Transactional security protects the intellectual assets, the interactive chatter, interpretation, instructions, or other information used to control or to implement decisions. This includes data interpretation, development plans, drilling control, and related information between the controlling entity and the field office, drill rig, refinery, or exchanges between colleagues. Transactional security also includes the security of the applications products at both ends.

Any data system must be capable of quickly moving all required information. Globally transferring multi-gigabyte data sets securely and quickly is no small task. Yet the issues of security and speed are essential for any system that manages data that are shared internationally.

Global data topologies

Many aspects of the oil industry are cyclical. The industry seems to travel the cycle between centralized planning and distributed authority about every 10 years. The current environment demands centralized planning and control for corporate-wide initiatives, such as wide area network, intranet, Internet, etc.
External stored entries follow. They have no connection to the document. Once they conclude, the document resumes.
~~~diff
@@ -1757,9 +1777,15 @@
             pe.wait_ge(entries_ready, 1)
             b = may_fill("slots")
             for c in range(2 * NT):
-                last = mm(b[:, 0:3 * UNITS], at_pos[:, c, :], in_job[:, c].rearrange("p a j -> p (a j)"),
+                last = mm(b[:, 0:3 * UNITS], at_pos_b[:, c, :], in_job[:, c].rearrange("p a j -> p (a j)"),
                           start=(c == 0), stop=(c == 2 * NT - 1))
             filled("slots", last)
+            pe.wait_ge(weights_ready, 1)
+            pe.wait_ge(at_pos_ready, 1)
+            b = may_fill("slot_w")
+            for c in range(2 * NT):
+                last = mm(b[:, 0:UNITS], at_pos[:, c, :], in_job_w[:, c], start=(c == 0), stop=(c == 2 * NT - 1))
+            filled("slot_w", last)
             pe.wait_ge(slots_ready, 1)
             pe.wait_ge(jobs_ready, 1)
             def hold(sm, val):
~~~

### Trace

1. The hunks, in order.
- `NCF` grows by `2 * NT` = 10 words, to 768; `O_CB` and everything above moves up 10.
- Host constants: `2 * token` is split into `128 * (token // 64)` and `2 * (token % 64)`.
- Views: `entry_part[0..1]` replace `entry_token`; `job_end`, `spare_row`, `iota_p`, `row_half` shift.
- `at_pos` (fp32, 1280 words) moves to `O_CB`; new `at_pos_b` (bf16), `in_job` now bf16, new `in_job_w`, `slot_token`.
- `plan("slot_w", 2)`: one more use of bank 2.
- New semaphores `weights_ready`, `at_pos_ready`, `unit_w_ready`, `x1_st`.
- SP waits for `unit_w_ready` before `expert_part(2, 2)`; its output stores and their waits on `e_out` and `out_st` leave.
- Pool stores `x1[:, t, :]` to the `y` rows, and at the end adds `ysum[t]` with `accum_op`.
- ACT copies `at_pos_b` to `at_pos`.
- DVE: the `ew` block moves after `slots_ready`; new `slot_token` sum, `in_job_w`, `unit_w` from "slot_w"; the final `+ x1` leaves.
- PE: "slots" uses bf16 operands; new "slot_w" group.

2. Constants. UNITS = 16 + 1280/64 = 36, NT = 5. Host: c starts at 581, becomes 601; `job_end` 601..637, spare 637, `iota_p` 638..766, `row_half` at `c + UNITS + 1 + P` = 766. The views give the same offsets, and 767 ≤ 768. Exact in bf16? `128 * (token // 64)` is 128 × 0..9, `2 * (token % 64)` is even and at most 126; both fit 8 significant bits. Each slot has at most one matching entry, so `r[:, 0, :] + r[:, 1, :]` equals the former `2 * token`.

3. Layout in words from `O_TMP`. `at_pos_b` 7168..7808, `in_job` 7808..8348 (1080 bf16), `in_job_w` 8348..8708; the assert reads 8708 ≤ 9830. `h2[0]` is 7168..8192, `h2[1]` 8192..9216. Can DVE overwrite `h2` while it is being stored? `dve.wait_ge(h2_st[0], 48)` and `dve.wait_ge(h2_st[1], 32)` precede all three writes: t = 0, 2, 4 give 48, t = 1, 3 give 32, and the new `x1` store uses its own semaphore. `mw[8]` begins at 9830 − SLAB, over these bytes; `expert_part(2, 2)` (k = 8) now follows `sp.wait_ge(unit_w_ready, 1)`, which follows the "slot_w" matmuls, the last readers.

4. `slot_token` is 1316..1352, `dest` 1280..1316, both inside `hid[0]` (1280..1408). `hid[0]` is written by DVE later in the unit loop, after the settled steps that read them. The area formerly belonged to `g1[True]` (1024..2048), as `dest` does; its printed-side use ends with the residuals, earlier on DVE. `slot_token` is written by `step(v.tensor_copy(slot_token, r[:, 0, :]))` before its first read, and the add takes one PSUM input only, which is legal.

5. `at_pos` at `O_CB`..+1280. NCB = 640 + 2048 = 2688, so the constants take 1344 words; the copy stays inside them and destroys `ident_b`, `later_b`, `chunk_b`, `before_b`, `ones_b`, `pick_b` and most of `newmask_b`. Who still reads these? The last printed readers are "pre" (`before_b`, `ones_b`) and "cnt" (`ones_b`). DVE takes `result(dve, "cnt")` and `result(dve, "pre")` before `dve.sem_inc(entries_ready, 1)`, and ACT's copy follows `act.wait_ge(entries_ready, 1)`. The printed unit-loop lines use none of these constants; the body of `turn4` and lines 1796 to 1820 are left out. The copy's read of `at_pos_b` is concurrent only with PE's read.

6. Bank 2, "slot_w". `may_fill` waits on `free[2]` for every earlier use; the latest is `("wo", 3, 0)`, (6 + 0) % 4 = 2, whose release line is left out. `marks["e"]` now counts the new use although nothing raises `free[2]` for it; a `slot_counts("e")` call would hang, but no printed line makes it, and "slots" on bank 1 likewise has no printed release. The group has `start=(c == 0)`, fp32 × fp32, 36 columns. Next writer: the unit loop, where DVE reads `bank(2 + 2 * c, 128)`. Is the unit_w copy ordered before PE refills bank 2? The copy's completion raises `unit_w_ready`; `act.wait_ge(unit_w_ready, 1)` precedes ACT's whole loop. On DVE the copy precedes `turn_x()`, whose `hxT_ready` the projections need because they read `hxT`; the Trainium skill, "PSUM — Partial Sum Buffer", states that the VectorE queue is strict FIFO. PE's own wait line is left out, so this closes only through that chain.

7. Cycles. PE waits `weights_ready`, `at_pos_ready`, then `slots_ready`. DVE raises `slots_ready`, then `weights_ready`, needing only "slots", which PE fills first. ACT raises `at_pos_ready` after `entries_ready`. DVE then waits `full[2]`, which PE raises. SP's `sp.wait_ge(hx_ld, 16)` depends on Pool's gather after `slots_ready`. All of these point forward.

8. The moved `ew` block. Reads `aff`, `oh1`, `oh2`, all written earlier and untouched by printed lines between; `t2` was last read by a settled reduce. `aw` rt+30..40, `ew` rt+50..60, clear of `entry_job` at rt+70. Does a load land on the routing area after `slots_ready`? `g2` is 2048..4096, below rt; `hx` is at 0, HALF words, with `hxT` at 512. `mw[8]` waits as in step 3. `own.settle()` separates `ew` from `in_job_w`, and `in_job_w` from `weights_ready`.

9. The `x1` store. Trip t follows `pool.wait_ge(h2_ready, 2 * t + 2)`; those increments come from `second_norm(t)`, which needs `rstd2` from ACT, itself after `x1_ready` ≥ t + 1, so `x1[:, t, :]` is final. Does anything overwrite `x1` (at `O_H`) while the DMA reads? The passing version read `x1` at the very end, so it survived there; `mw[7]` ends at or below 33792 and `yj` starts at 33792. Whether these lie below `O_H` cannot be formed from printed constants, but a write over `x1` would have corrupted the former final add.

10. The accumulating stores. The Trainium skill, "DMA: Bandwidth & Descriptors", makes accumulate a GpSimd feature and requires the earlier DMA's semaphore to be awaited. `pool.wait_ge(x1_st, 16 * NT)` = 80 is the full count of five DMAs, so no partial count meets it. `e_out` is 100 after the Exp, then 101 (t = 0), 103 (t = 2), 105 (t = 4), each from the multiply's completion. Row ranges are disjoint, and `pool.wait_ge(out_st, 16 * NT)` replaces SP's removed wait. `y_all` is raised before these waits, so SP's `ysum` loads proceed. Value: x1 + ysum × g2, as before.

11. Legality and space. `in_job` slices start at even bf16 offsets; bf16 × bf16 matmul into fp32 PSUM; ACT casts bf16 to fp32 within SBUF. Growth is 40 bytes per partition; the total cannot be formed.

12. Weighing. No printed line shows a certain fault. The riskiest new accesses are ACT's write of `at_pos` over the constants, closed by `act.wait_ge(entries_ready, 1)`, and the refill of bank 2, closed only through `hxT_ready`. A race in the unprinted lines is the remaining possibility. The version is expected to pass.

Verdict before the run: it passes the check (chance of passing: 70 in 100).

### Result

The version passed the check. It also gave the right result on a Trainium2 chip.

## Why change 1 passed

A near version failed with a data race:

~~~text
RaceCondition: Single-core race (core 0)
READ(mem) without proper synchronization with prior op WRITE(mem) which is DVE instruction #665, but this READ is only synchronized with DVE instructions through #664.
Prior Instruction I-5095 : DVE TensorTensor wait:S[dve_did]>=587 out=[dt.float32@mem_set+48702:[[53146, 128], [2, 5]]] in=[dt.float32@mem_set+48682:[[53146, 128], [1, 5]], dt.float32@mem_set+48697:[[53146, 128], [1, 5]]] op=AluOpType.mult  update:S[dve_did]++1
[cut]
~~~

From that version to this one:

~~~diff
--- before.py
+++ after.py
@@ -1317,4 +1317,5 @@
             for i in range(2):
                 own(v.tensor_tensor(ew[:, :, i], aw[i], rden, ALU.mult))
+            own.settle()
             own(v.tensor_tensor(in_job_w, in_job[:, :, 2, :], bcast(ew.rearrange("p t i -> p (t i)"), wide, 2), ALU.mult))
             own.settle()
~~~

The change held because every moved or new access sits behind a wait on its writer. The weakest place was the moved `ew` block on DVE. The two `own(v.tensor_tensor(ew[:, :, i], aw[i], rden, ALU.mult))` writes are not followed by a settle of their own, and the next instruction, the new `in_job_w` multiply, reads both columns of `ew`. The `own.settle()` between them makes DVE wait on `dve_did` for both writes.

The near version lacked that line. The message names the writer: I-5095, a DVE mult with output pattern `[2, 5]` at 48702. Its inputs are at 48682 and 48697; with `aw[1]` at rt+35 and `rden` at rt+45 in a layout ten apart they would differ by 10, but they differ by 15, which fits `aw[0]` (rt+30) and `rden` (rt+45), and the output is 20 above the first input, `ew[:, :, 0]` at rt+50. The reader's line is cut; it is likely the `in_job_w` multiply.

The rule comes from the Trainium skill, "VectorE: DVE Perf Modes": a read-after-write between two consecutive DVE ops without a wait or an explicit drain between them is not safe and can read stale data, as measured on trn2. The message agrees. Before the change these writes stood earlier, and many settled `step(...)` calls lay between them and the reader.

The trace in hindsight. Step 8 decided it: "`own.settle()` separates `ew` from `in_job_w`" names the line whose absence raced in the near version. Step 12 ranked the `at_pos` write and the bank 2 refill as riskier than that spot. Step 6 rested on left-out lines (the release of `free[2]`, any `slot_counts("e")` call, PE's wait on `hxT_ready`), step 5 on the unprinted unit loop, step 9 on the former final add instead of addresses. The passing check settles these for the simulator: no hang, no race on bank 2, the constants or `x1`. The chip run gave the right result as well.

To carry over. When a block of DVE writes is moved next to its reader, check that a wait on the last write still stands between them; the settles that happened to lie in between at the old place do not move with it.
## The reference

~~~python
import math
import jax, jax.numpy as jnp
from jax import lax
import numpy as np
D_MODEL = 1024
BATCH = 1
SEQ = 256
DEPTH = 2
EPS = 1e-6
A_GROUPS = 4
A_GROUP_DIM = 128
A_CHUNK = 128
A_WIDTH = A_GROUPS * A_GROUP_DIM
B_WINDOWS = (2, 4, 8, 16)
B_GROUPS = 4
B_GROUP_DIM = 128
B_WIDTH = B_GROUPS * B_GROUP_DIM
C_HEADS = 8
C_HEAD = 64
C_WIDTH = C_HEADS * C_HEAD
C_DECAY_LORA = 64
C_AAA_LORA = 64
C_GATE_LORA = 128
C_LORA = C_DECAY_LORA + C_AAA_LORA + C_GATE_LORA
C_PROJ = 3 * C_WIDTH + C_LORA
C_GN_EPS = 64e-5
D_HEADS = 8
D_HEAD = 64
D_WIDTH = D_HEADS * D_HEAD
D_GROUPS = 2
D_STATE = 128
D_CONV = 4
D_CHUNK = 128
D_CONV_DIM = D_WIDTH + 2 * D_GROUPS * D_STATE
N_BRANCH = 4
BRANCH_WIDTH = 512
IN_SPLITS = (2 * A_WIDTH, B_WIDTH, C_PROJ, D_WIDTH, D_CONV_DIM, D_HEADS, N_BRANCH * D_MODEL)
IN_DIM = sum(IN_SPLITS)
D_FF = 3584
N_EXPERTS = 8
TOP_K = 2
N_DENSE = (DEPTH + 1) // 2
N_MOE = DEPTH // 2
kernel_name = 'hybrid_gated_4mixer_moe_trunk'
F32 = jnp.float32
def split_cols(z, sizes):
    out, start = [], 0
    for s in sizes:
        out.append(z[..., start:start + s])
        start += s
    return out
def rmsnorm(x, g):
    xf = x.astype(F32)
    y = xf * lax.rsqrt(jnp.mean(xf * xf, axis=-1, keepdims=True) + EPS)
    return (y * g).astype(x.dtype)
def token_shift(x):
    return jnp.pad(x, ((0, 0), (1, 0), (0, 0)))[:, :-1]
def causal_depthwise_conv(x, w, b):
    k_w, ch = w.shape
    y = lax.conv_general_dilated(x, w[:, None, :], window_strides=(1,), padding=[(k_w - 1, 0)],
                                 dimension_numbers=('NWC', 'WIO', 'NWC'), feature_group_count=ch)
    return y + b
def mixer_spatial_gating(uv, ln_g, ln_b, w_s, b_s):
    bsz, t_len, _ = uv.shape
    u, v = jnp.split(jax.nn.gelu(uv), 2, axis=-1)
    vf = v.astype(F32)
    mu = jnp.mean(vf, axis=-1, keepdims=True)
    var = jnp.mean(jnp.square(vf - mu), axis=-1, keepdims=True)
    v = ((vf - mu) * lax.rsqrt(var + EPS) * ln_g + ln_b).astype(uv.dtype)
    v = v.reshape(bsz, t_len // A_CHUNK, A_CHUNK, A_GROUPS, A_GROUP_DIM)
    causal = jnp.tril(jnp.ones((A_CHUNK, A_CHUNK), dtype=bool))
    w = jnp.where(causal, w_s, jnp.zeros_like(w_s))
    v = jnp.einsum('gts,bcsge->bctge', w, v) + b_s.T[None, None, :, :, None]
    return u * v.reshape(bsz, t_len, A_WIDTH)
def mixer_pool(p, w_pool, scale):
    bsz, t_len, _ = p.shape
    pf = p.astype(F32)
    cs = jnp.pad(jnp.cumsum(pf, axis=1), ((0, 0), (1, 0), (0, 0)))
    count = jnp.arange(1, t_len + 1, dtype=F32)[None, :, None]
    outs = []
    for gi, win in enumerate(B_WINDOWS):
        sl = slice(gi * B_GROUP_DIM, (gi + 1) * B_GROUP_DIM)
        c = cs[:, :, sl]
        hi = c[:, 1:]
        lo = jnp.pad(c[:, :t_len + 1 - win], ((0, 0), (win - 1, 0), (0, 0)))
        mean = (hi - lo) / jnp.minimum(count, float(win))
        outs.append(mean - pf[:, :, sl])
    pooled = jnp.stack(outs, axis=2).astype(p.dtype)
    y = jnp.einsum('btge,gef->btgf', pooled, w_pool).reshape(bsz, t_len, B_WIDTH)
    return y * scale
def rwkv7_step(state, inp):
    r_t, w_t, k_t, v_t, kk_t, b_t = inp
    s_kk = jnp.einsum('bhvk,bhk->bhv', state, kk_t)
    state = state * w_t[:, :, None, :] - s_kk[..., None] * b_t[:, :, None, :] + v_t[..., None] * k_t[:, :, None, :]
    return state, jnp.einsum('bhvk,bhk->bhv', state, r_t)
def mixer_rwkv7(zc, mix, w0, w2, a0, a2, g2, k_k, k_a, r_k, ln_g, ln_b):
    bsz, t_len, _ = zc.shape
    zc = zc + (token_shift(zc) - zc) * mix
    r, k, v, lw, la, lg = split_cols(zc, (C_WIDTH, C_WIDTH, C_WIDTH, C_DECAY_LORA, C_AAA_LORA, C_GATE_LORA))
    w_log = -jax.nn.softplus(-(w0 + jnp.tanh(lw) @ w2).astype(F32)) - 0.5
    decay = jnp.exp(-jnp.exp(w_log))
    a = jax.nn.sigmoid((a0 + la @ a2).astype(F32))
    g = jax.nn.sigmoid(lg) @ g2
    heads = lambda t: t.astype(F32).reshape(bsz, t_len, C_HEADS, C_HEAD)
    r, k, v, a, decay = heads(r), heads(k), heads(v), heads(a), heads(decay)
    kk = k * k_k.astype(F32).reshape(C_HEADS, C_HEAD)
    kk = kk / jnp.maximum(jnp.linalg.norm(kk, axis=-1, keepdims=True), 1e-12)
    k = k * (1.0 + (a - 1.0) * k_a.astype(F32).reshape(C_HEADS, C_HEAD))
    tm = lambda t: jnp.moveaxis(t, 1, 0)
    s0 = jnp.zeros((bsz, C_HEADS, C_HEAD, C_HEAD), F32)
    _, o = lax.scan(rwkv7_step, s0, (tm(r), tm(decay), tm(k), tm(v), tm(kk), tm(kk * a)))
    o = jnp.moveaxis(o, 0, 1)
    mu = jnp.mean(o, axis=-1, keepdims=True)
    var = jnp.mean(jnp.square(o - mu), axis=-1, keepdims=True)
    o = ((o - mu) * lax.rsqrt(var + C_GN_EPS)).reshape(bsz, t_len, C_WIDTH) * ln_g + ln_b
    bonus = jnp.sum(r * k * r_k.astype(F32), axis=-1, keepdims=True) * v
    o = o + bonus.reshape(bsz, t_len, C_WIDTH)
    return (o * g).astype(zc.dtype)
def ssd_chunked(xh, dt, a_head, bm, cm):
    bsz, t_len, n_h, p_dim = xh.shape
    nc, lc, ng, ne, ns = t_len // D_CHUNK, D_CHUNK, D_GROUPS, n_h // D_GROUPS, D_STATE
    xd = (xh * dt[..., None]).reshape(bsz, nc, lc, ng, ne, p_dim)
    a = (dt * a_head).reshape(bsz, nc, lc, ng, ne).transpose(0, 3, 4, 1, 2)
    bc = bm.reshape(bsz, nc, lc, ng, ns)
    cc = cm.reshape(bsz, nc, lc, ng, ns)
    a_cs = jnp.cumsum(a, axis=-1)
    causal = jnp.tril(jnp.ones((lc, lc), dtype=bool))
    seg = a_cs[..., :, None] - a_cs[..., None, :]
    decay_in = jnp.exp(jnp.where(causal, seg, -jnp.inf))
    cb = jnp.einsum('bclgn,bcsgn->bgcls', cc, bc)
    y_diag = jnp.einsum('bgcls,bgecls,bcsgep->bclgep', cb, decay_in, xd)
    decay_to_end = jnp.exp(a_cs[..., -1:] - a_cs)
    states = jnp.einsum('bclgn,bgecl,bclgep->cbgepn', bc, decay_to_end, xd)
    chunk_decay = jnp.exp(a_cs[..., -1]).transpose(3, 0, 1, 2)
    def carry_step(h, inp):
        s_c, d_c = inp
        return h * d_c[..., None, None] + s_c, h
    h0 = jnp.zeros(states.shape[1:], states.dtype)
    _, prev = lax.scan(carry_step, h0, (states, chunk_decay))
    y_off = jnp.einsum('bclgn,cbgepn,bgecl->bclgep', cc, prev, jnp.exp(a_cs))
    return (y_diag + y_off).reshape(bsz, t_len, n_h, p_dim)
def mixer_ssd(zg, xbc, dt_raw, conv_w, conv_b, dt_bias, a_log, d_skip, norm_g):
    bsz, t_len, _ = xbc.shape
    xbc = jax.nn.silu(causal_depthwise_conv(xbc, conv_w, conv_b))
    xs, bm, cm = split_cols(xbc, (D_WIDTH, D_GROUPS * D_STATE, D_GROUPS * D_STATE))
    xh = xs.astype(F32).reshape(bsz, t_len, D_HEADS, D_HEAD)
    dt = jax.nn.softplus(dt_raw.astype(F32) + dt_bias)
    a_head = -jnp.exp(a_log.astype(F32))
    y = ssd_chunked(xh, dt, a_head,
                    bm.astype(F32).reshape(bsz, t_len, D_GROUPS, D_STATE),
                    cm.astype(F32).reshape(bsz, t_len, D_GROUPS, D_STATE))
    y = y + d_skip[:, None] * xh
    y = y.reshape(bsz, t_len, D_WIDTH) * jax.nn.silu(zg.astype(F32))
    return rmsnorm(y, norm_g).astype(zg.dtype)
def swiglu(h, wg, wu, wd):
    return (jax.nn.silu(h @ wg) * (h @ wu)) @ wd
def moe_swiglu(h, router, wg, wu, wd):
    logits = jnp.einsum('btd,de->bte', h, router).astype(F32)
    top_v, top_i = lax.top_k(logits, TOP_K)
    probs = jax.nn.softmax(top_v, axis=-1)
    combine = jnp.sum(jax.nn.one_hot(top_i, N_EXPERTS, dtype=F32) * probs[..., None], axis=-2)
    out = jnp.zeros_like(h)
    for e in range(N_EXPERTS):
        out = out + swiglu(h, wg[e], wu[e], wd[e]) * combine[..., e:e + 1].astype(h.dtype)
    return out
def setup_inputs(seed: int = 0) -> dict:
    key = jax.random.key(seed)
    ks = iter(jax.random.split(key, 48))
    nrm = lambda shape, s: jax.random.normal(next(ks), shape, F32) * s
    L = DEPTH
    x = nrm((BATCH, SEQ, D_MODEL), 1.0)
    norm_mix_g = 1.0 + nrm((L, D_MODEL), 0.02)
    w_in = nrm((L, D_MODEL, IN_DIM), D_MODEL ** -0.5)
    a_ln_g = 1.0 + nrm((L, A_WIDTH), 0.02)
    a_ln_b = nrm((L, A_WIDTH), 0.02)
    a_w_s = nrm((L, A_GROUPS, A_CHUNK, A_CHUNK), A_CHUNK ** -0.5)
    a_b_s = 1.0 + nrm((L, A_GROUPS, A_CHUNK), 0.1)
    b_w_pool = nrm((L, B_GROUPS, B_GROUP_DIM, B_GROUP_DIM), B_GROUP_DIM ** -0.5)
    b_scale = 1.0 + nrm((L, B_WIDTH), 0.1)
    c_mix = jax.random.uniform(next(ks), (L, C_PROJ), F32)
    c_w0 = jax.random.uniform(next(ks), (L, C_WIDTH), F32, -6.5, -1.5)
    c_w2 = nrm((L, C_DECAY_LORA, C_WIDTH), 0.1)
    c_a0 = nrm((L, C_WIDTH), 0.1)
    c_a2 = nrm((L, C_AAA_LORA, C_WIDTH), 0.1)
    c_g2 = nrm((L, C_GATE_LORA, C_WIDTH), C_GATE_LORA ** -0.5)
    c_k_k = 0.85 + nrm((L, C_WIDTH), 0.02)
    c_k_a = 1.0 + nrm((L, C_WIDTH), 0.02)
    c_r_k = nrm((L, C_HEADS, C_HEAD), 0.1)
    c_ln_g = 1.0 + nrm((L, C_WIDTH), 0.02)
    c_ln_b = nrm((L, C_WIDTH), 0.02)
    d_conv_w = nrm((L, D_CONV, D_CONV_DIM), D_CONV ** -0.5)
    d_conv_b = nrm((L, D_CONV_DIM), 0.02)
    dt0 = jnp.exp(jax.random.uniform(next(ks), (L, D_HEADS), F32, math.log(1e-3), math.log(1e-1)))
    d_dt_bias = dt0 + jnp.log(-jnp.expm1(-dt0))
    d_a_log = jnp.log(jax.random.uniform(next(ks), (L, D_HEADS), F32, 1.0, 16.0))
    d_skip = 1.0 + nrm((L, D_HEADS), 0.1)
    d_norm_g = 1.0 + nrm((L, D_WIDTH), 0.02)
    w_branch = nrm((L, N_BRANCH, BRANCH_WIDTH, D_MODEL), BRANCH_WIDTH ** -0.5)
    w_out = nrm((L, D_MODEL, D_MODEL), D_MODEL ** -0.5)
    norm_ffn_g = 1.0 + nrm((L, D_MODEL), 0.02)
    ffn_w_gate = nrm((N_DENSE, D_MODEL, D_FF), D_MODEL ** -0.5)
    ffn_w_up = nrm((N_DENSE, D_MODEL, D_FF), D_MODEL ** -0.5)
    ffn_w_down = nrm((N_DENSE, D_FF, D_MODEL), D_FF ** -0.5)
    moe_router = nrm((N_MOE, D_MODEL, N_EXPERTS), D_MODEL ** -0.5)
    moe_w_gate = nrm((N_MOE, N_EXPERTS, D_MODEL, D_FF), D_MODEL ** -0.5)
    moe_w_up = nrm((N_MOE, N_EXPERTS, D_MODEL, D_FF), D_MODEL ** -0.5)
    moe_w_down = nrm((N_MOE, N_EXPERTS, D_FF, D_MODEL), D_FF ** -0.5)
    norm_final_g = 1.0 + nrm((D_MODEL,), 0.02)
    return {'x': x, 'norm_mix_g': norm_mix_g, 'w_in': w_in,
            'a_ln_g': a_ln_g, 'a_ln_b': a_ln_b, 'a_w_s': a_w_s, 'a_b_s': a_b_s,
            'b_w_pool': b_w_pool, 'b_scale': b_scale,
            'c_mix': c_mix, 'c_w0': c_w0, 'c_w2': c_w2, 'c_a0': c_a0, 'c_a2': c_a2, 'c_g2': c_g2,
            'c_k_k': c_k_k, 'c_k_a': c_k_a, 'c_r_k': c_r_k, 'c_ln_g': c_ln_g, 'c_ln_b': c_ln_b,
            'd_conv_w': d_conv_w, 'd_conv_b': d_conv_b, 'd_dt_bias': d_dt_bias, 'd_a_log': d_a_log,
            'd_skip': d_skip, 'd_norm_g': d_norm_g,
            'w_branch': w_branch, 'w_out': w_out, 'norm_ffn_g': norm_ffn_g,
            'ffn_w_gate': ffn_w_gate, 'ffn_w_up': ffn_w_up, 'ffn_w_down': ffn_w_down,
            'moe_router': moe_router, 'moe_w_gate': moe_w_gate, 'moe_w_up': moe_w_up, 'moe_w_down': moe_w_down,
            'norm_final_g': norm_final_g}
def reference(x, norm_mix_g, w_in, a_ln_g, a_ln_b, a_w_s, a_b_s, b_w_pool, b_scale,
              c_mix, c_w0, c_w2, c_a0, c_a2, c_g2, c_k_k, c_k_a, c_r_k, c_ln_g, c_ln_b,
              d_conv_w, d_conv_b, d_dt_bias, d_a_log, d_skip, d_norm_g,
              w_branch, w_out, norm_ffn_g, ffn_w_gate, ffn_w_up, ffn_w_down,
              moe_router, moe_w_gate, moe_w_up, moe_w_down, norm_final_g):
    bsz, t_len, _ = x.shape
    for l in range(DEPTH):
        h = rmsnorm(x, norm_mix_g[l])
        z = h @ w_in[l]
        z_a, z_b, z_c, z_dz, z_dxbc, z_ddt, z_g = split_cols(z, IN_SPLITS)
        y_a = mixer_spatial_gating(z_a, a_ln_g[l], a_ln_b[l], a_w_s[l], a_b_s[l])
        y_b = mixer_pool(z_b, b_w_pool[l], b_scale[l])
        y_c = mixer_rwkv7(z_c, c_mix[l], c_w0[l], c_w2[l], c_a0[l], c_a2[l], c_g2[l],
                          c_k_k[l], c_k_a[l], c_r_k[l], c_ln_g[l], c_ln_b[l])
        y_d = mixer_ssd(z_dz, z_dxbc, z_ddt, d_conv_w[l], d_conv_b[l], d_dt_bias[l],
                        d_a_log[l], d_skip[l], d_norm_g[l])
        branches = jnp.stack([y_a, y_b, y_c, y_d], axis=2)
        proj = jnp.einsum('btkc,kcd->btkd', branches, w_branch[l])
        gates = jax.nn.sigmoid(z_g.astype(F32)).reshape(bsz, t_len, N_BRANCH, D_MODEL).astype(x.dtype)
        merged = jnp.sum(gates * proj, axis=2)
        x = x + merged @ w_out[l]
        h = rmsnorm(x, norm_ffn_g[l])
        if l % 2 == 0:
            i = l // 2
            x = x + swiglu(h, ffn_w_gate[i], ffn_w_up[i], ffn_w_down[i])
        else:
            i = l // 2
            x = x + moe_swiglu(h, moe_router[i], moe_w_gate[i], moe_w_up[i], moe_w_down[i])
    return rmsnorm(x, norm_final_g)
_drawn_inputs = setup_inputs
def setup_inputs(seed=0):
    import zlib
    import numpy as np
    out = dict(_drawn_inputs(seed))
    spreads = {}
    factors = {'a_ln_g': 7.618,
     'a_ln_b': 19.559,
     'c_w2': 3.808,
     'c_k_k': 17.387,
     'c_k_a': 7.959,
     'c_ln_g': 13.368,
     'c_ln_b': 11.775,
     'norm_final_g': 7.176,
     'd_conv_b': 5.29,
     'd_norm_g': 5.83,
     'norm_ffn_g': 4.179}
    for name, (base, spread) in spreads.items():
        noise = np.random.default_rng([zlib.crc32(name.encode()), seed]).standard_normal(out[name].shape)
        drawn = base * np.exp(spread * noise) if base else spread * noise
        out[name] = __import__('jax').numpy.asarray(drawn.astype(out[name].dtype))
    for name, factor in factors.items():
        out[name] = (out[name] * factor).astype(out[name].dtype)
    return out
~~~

At the same time, it demands local focus to respond to individual challenges.

The available topologies for data management to support global teams reflect the ongoing need to balance central information technology (IT) authority and efficiency with the individualized needs of knowledge management professionals. Choosing the correct model and adapting it to the individual requirements of the company may mark the difference between an effective globalization program and an abortive one.

There are three choices for the distribution of data centers, data control, and data movement. Each has its own particular advantages and disadvantages:

  • Centralized: All data reside in a single facility managed by corporate IT
  • Regionalized: Data are distributed between smaller data centers, each responsible for the data of a particular region or division
  • Localized: Each office has its own data storage and management, is responsible for all of the work done locally, and supports only those activities carried out in a single office or division.

Centralized distribution

Centralized schema offer organizational advantages and economies of scale. In this topology, all data reside in a corporate data center, which combines storage capabilities and the computer resources to process and analyze data. Because the data reside in only one spot, physical security is straightforward.

Applications software resides both on the data center servers and, if needed, in local offices. When it is necessary to access a data set, the user logs into the system and uses the data center servers to perform all tasks. The data never moves; therefore, it can be maintained in nearly absolute security.

The only information that moves over the Internet or via telecommunications is transactional, passing commands and results between the users and the centralized facility. Having the data and the computation resources in the same spot speeds transactions, and the passing of large data sets is kept to a minimum, resulting in a lower net required bandwidth for the system.

Centralized design lends itself well to individual security and identification devices like "smart cards," credit card-like devices that carry an individual's access codes, permissions to access software, data, and other critical information. It should be noted that this design is one of the favorite points being emphasized by the application service provider and related service suppliers.

Centralized systems allow control of data versioning. Centralized systems can also take advantage of economies of scale, eliminating equipment redundancy between offices, reducing maintenance costs and support fees, and increasing the rate of return on hardware investment. Also, since there is only a single site to plan and support, it is more likely that the same software versions will be available to all users and that the data provided will be appropriate to the software.

There are some negative factors in centralized schema. Data are not available for use locally without expending time or creating a security risk. Also, the Internet and other commercial telecommunications are among the least secure elements in any system. Ensuring transmission and transactional security may be a problem whether the company invests in private fiber networks, leases restricted access, or chooses to rely upon what is available to the general public.

Regionalized distribution

In a regionalized scheme, data centers are placed in strategic locations. Data in the center can be focused on the local geographic location, the current plays, or prospects, and data redundancy can be reduced over that of a localized data management system.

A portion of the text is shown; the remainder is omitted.